Be clear and concise:When it comes to writing your CV and cover letter, clarity is key. Avoid jargon that could confuse us and stick to simple, direct language. Highlight your achievements with quantifiable results where possible, and keep everything easy to read. A well-organised application goes a long way!
How to prepare for a job interview at Yocto Project
✨Brush Up on Your Coding Skills
For a full-time software engineering role, it's crucial that we stay sharp with our coding abilities. Expect technical questions that might involve solving problems on the spot or discussing algorithms. Practise on platforms like LeetCode or HackerRank to get comfortable with the types of questions that often come up.

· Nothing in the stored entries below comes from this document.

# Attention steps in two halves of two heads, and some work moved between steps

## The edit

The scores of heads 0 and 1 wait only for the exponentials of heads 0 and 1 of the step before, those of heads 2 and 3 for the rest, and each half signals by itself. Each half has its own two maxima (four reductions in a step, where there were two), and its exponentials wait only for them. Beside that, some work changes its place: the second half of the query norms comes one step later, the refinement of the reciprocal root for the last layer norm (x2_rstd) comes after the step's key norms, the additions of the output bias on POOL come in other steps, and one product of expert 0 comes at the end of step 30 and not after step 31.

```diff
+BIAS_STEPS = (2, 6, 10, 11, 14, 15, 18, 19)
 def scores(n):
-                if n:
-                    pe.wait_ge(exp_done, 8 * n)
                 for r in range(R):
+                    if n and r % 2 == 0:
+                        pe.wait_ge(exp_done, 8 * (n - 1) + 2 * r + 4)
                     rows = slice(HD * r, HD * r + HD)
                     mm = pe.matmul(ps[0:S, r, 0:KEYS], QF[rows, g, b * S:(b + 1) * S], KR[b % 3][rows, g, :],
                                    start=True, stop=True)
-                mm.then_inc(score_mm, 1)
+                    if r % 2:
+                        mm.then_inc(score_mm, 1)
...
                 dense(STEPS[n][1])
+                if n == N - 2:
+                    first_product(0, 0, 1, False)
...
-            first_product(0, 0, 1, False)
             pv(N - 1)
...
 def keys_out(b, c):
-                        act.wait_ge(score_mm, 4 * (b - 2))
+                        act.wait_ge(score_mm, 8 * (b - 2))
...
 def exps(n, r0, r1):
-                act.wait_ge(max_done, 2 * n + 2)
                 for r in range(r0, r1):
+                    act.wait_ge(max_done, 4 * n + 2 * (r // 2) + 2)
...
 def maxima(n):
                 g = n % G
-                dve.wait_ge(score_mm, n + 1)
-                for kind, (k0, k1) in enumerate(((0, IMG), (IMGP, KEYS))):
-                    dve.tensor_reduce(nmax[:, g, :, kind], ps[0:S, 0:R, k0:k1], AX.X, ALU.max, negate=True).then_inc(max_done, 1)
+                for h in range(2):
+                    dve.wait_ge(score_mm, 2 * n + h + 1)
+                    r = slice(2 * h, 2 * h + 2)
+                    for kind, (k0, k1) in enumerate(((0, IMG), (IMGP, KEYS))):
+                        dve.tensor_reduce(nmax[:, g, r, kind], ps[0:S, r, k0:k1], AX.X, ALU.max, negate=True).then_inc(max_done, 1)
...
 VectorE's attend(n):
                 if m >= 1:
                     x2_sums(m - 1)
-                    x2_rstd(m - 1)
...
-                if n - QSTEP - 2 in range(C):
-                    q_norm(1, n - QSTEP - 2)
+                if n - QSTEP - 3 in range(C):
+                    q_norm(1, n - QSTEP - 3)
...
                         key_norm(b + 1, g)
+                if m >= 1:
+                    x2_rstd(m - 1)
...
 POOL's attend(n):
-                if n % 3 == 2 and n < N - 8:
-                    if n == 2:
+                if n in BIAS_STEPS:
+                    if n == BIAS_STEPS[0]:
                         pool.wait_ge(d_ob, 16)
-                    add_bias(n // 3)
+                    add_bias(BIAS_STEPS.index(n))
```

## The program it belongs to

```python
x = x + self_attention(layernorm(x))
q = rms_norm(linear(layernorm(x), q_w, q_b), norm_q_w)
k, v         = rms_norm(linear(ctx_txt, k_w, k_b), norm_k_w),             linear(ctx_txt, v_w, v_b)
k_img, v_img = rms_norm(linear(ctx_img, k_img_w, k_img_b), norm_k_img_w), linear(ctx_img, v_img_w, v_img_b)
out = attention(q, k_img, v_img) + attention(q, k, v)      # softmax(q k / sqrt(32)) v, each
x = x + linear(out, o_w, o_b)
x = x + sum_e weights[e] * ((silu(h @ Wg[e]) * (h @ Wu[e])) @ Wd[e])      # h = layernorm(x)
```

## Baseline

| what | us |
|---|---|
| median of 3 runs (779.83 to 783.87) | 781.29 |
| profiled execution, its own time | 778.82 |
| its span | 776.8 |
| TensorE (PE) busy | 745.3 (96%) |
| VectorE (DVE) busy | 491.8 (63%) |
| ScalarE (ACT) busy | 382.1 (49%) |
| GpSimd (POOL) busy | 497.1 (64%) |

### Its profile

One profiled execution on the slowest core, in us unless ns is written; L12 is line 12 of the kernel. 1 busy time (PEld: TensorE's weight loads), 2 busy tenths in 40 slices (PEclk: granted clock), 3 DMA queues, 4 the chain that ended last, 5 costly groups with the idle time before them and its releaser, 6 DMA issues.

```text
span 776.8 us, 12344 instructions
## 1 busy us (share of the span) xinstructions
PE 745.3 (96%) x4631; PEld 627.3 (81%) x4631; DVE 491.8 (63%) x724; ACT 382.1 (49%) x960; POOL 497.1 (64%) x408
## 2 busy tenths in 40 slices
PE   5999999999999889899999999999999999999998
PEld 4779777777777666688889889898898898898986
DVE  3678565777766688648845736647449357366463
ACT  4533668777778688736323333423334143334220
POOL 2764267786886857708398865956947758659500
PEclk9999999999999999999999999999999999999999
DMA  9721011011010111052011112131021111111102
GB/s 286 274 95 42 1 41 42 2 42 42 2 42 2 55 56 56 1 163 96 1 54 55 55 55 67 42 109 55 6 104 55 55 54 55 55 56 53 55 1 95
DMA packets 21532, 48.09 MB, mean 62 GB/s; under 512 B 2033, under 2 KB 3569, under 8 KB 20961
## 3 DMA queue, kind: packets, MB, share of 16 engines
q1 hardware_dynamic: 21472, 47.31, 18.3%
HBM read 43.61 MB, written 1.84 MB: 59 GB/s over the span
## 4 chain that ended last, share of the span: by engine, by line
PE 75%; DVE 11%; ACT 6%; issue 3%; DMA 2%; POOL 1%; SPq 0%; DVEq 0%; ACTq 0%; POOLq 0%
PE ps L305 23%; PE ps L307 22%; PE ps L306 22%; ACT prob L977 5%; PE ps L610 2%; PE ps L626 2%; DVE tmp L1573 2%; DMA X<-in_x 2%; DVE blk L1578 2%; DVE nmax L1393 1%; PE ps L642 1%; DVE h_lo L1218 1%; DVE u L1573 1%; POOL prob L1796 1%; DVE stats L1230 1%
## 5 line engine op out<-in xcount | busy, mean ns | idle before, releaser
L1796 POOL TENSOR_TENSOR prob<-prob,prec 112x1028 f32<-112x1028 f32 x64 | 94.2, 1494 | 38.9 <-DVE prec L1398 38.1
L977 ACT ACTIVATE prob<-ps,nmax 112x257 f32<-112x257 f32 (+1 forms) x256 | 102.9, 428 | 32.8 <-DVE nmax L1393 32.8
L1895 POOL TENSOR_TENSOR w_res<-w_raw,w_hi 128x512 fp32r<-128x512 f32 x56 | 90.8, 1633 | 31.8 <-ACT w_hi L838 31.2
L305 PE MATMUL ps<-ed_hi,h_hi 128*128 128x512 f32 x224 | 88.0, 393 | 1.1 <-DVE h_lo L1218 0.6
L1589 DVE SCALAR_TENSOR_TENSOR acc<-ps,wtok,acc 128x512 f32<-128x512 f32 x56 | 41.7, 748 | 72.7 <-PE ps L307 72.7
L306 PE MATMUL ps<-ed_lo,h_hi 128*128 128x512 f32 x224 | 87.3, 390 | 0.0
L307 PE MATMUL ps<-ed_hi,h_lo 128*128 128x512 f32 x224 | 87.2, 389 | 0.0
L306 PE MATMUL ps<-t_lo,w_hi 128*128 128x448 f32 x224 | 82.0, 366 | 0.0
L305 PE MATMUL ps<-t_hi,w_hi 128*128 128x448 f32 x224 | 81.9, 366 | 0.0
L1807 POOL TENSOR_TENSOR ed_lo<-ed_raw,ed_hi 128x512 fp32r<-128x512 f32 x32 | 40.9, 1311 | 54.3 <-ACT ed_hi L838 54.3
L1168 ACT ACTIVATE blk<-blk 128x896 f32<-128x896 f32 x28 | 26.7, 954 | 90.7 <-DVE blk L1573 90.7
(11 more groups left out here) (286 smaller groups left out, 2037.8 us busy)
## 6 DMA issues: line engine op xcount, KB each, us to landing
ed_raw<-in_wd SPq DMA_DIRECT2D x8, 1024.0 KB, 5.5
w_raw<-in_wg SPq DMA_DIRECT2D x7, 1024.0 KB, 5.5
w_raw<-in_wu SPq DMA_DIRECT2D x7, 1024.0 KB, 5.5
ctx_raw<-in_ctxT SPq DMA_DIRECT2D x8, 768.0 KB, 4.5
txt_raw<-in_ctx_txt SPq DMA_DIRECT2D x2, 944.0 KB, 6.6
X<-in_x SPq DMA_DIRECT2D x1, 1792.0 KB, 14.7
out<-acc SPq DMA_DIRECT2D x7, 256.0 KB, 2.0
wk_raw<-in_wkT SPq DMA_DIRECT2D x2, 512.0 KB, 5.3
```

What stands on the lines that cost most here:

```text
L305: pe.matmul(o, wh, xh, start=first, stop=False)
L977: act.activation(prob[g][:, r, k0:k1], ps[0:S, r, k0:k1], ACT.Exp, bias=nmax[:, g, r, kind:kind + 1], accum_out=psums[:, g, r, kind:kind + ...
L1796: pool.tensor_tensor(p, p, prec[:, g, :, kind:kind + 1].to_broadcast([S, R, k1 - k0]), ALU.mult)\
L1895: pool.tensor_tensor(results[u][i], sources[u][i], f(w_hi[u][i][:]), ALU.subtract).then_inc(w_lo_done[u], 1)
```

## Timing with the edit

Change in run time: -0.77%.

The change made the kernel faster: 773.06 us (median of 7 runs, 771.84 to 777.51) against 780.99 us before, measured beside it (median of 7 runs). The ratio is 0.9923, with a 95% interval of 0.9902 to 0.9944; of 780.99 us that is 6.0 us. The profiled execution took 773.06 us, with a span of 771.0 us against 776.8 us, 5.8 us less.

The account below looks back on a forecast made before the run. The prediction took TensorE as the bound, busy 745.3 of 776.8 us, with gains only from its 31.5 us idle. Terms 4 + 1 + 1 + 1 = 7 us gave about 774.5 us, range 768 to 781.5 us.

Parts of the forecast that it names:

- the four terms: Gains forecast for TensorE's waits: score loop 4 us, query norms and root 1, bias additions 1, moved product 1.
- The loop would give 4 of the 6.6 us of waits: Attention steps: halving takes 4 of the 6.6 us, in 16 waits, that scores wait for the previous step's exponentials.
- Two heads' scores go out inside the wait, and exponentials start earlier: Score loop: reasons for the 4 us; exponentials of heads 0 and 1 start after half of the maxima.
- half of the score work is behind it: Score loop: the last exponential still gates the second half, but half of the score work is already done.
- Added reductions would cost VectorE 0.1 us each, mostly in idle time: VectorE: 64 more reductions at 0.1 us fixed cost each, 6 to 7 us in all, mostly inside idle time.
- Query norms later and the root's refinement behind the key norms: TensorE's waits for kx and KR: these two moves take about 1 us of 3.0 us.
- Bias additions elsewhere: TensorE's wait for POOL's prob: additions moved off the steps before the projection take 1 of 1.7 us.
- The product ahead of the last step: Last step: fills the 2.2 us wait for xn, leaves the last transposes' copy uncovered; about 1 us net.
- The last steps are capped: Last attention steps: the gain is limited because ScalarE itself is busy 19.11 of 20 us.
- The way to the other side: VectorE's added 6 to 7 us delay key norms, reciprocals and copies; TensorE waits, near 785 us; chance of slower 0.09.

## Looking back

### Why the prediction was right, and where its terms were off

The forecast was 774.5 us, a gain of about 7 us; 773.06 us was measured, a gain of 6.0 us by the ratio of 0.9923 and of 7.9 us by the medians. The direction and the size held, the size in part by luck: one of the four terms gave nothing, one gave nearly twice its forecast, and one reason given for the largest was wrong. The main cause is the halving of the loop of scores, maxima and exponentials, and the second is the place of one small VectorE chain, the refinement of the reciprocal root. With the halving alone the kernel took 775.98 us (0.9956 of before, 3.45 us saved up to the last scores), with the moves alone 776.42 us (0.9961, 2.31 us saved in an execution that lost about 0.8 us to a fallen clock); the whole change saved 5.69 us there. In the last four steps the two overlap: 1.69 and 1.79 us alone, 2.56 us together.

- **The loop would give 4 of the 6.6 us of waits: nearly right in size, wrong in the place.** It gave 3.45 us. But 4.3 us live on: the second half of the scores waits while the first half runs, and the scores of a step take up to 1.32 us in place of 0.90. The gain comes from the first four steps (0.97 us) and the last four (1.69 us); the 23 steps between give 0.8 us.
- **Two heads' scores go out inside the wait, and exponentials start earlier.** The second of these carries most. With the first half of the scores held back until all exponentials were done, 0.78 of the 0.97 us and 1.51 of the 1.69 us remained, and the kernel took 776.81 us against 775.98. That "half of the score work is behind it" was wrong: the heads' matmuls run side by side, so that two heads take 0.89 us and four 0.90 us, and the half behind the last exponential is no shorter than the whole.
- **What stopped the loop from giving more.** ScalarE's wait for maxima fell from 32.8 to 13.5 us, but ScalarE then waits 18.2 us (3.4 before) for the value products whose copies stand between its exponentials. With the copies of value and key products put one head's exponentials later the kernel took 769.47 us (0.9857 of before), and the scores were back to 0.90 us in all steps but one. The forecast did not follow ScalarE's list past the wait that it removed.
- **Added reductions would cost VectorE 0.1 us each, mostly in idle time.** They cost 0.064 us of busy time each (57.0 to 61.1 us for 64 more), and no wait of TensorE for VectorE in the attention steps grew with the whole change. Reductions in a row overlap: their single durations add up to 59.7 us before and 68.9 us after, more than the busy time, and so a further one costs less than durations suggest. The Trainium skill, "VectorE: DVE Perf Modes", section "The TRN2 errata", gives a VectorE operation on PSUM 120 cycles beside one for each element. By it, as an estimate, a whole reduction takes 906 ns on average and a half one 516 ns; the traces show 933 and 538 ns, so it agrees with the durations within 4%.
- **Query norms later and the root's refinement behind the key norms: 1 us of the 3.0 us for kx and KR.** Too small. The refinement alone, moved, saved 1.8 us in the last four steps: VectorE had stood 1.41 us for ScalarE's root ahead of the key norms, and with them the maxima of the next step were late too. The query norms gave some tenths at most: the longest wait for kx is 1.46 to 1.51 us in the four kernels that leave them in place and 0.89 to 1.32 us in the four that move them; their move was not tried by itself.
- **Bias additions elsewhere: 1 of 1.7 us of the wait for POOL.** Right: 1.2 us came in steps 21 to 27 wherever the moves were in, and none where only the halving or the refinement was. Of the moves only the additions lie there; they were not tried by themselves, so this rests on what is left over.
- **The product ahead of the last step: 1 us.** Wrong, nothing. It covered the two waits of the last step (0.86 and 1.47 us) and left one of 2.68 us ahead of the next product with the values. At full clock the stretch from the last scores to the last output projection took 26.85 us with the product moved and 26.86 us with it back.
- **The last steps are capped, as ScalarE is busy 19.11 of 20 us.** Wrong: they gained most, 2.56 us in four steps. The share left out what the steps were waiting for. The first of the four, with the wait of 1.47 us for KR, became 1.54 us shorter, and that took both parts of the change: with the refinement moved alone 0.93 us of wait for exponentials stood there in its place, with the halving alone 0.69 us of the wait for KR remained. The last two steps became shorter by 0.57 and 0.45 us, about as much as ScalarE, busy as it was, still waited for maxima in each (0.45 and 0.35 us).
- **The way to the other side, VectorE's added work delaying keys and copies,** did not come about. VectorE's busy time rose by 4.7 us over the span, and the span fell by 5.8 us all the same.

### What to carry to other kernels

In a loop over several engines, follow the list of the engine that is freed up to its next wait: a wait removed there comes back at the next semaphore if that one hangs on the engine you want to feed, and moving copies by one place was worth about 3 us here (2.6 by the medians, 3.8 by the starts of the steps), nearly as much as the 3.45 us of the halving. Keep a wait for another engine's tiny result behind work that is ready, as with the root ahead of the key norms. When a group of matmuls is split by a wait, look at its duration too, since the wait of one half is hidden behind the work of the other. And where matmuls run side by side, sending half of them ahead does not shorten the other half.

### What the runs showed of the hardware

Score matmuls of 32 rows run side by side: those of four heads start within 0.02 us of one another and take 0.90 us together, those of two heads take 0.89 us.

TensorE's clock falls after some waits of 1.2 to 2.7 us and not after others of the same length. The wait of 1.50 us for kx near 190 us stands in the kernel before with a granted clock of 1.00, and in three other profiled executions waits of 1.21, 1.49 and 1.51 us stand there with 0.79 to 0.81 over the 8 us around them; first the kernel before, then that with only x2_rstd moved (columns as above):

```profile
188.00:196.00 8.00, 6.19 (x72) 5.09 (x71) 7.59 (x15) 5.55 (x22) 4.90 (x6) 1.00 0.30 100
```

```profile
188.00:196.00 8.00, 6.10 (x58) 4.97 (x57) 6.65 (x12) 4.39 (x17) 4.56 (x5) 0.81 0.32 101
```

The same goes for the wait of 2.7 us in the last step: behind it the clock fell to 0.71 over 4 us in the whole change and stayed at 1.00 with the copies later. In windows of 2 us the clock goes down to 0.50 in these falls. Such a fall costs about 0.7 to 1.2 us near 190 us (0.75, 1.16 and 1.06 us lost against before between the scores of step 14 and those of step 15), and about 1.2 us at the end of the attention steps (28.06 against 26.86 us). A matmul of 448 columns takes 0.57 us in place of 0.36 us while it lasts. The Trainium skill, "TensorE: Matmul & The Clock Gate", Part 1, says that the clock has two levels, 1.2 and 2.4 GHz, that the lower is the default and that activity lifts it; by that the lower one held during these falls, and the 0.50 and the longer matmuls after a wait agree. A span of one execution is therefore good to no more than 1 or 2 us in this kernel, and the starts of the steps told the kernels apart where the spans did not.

✨Know Your Tools and Frameworks
Make sure we’re well-acquainted with the tools and technologies listed in the job description. Familiarise ourselves with any specific frameworks or programming languages mentioned. If Yocto Project uses React or Node.js, for instance, be ready to discuss how we’ve used them in previous projects or coursework.
✨Showcase Your Projects
Bring along a portfolio that highlights our best work. This could be code samples, GitHub repositories, or any side projects we’ve built. Make sure we can talk through our thought process for each project, especially the challenges we faced and how we solved them—this shows our problem-solving skills in action.
✨Prepare for Behavioural Questions
While technical skills are key, full-time positions also require cultural fit. Be ready to discuss our previous experiences and how we handle teamwork, conflict, and deadlines. Brush up on the STAR method—Situation, Task, Action, Result—to clearly articulate our past experiences when discussing how we've contributed to a team.